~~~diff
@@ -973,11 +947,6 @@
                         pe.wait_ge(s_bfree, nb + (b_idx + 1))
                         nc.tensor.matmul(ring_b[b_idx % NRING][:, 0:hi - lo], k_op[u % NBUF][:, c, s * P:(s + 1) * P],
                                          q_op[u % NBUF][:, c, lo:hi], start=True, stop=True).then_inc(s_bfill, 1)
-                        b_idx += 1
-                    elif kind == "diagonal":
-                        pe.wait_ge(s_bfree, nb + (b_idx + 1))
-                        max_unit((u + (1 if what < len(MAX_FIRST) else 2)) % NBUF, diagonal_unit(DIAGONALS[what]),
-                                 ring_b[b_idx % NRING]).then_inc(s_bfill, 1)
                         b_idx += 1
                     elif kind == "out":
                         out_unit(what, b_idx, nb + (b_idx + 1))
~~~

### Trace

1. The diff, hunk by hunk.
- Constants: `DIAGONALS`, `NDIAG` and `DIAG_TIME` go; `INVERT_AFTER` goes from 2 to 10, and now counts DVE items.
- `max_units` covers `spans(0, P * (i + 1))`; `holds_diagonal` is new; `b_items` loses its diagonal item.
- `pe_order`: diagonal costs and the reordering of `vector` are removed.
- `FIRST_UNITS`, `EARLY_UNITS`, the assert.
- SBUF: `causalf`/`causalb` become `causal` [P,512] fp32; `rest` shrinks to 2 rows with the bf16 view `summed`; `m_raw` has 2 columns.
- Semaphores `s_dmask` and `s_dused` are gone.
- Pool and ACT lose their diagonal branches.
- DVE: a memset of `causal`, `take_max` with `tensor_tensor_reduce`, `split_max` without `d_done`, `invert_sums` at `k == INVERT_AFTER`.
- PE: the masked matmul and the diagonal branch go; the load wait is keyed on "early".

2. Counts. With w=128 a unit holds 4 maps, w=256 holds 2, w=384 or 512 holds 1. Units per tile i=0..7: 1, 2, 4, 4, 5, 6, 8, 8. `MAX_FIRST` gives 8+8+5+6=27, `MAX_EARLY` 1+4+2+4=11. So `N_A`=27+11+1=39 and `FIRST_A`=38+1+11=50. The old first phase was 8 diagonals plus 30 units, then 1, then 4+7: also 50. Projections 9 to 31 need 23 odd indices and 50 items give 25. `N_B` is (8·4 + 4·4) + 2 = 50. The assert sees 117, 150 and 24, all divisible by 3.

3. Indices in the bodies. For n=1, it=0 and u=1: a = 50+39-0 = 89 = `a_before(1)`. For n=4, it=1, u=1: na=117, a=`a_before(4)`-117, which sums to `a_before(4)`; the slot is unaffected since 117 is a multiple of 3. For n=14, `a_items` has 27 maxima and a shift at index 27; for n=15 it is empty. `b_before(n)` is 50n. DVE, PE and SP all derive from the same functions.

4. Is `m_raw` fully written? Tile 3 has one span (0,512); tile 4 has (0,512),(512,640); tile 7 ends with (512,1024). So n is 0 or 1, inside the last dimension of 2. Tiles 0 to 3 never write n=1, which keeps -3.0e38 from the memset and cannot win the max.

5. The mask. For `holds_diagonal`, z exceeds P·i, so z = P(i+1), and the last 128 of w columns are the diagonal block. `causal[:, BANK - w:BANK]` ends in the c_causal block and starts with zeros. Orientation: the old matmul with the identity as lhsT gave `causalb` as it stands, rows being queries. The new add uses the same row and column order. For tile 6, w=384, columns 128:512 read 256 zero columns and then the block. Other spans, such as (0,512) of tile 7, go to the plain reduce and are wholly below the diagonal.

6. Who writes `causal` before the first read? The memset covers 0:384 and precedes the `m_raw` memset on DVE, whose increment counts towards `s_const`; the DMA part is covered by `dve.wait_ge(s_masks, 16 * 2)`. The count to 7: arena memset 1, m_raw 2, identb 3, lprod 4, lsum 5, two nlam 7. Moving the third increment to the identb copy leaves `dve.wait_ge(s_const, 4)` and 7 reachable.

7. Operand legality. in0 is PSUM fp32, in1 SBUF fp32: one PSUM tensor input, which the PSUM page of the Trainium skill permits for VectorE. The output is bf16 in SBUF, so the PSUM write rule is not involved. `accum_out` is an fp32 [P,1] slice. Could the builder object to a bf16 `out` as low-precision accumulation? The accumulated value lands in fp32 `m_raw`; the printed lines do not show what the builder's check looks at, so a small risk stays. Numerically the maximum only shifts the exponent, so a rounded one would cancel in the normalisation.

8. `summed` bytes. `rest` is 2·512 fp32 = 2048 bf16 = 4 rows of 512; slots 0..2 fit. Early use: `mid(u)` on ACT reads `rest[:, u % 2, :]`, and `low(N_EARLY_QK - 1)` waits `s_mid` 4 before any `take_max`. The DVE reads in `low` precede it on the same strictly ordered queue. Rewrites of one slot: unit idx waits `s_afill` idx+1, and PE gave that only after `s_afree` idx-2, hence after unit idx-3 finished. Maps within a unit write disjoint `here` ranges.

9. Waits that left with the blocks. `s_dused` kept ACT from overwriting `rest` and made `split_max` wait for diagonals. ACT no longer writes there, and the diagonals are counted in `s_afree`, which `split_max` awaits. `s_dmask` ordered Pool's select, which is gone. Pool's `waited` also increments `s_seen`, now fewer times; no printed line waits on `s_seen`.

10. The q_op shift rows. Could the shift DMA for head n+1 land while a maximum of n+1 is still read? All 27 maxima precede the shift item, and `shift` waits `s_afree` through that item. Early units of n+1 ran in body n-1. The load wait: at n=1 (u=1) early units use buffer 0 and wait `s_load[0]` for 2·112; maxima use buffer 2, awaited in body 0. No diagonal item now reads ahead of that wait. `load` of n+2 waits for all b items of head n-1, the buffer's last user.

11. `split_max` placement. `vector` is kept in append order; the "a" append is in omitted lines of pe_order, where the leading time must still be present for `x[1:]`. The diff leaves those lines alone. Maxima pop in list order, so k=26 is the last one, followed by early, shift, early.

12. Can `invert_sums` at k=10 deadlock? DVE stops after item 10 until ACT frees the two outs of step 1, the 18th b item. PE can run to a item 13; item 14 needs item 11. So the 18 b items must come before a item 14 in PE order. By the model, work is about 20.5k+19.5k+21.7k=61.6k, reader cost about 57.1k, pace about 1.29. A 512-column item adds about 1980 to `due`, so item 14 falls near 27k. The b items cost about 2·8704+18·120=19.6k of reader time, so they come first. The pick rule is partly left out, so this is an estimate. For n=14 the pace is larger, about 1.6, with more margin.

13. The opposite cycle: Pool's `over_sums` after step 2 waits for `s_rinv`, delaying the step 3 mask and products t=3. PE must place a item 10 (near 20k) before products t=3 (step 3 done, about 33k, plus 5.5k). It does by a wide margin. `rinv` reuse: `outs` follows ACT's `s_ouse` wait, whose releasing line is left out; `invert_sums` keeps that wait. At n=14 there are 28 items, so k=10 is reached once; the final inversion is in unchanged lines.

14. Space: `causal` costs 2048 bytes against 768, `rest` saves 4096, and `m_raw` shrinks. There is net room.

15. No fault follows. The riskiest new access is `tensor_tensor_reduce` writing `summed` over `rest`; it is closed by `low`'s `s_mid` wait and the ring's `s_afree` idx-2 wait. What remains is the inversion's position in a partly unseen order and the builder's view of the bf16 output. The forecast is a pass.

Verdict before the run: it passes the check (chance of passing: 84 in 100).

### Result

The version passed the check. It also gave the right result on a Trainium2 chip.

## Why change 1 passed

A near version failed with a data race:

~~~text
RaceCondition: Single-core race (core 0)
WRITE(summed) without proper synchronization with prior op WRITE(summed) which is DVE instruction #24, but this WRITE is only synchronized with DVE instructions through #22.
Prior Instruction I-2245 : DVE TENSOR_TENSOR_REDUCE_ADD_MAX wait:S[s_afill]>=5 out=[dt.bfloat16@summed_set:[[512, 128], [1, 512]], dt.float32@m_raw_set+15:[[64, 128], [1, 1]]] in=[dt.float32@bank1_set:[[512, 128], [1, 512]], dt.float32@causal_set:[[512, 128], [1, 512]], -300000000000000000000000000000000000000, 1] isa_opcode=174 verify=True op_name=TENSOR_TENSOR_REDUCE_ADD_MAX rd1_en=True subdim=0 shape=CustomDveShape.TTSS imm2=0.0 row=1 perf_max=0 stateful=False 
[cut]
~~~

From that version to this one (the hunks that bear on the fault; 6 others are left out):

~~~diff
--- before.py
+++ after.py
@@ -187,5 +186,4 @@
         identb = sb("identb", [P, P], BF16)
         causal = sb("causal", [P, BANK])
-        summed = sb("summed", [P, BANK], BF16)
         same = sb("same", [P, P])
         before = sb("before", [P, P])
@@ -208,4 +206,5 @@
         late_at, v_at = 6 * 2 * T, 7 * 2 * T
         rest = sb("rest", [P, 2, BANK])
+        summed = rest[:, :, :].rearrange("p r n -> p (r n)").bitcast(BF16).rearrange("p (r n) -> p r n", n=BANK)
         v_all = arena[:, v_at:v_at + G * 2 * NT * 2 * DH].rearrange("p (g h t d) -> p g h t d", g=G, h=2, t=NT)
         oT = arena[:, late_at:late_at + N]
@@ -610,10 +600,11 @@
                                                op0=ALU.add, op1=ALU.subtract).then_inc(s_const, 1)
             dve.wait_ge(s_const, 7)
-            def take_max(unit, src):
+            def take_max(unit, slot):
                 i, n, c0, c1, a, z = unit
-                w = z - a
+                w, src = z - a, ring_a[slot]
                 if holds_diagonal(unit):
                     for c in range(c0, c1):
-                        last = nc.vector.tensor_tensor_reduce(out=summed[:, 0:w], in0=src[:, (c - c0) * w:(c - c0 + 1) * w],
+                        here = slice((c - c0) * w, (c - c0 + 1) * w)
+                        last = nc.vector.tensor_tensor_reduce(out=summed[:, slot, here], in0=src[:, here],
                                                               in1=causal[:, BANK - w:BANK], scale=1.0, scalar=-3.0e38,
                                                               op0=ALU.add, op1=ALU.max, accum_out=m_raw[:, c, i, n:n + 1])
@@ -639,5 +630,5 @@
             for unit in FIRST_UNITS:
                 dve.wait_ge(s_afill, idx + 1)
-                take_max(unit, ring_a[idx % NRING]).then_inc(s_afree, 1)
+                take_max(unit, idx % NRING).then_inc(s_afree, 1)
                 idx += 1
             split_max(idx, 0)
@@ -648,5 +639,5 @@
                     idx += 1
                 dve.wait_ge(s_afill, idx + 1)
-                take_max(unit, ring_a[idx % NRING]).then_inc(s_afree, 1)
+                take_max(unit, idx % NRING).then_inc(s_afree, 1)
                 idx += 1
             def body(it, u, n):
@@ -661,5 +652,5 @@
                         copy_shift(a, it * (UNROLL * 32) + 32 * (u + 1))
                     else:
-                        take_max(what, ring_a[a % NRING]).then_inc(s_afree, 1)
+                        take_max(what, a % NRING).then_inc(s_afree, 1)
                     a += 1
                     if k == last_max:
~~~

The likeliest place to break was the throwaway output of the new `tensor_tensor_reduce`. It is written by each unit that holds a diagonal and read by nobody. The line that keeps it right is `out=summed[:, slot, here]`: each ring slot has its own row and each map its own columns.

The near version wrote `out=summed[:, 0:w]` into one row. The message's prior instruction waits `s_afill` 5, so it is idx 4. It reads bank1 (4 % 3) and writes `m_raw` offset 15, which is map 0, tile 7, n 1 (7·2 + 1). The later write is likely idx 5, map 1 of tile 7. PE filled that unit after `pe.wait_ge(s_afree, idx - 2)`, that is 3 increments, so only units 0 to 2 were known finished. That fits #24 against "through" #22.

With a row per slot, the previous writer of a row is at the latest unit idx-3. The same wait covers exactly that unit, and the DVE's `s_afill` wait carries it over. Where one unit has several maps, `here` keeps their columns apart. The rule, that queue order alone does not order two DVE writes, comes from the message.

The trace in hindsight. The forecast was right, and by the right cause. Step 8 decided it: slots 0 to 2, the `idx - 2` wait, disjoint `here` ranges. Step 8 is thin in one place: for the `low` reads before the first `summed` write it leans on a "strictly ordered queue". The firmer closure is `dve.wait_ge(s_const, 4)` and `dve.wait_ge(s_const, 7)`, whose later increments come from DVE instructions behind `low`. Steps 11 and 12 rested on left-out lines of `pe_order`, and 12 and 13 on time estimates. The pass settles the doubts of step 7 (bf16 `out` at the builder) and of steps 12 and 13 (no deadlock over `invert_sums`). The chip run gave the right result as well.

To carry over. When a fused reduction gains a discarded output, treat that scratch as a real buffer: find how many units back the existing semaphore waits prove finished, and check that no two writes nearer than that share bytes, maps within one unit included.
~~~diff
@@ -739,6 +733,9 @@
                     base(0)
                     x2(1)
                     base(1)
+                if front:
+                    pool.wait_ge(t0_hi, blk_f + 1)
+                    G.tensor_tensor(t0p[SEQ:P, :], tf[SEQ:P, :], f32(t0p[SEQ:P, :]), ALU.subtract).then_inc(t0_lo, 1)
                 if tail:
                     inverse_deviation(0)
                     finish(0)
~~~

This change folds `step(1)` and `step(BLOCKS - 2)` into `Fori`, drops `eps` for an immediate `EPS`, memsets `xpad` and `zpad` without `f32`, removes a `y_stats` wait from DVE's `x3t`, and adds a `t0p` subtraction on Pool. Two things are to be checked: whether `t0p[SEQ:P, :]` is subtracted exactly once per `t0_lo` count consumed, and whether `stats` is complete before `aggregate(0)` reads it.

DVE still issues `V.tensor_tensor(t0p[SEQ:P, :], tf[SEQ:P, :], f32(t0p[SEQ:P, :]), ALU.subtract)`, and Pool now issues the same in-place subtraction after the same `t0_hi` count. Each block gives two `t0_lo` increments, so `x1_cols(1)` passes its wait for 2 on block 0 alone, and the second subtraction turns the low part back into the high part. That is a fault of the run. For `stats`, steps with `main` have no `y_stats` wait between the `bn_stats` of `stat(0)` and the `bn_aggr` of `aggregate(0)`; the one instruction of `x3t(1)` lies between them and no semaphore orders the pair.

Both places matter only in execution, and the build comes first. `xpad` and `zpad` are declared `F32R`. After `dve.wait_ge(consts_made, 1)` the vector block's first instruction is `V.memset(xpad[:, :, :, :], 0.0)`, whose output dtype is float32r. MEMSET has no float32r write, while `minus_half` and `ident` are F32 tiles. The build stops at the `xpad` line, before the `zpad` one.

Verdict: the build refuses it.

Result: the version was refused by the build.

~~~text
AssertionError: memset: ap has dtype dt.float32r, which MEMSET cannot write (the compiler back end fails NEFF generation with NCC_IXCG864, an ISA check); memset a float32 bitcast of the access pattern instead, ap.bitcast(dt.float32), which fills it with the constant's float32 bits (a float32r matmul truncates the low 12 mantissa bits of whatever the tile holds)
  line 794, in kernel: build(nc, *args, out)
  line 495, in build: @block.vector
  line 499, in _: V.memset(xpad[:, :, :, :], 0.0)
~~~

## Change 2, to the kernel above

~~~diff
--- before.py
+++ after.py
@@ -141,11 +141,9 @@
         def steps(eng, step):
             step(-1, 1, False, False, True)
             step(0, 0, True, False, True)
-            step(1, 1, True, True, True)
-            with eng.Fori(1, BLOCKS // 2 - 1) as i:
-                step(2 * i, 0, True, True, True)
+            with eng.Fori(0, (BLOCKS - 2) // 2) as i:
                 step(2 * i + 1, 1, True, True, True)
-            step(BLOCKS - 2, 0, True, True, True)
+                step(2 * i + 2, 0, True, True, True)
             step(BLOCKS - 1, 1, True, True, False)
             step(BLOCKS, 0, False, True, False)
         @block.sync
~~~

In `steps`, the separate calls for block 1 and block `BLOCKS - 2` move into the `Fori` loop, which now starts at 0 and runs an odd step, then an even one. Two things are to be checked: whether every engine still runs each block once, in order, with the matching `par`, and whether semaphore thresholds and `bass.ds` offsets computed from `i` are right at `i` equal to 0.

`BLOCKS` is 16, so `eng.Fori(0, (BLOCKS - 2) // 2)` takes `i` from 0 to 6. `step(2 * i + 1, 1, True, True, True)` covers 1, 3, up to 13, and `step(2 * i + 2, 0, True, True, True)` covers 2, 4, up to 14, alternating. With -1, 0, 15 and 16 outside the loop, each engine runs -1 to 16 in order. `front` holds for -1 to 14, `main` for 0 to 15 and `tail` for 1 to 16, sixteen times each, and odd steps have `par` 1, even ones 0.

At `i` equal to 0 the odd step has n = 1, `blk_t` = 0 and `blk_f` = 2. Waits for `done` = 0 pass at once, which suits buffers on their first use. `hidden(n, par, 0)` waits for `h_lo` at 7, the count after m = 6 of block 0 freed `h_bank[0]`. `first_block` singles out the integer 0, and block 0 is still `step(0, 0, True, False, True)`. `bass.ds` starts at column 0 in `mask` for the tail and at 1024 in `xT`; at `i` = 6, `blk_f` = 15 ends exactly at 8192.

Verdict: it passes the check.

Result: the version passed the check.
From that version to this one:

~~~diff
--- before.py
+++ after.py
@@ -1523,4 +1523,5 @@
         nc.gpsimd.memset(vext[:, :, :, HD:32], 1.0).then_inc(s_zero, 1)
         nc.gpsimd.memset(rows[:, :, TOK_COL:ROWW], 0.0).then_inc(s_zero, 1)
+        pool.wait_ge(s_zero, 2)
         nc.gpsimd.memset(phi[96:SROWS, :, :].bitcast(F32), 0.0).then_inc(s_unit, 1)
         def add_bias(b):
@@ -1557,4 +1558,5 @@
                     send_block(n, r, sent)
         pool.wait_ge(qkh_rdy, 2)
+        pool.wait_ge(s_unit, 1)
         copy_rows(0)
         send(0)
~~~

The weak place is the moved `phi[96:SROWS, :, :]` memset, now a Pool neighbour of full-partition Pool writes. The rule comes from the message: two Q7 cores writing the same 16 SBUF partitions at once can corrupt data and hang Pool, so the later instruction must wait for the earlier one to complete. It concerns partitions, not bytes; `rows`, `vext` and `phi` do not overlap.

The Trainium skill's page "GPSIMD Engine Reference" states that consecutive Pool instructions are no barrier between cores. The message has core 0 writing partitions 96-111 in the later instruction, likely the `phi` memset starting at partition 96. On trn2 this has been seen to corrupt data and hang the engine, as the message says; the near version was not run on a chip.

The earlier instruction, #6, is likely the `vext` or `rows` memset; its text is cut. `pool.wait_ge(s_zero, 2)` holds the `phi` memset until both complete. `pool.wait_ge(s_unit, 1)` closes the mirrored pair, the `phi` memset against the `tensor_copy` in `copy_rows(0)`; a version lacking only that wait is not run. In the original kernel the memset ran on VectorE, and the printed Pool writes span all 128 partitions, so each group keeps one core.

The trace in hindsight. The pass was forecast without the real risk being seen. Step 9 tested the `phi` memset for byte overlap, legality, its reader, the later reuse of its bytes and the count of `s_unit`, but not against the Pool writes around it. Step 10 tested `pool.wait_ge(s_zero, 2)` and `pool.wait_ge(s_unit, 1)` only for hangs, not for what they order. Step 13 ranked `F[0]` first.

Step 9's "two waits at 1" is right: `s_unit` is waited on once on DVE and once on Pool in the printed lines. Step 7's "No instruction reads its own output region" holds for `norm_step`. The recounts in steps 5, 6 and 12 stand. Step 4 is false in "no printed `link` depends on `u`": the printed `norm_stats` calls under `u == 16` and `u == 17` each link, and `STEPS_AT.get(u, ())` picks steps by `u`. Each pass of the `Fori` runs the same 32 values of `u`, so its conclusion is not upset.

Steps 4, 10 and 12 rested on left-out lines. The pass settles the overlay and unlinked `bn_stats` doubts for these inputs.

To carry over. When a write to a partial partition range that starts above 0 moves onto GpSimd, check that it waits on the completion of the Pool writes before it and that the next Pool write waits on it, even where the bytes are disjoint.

Task instructions: Go through the listing above and write out exactly the lines starting with the one holding "counts DVE items." and running through the one holding "- PE: the masked", ends included, and no others.

Response to the exercise:
- Constants: `DIAGONALS`, `NDIAG` and `DIAG_TIME` go; `INVERT_AFTER` goes from 2 to 10, and now counts DVE items.
- `max_units` covers `spans(0, P * (i + 1))`; `holds_diagonal` is new; `b_items` loses its diagonal item.
- `pe_order`: diagonal costs and the reordering of `vector` are removed.
- `FIRST_UNITS`, `EARLY_UNITS`, the assert.
- SBUF: `causalf`/`causalb` become `causal` [P,512] fp32; `rest` shrinks to 2 rows with the bf16 view `summed`; `m_raw` has 2 columns.
- Semaphores `s_dmask` and `s_dused` are gone.
- Pool and ACT lose their diagonal branches.
- DVE: a memset of `causal`, `take_max` with `tensor_tensor_reduce`, `split_max` without `d_done`, `invert_sums` at `k == INVERT_AFTER`.
- PE: the masked matmul and the diagonal branch go; the load wait is keyed on "early".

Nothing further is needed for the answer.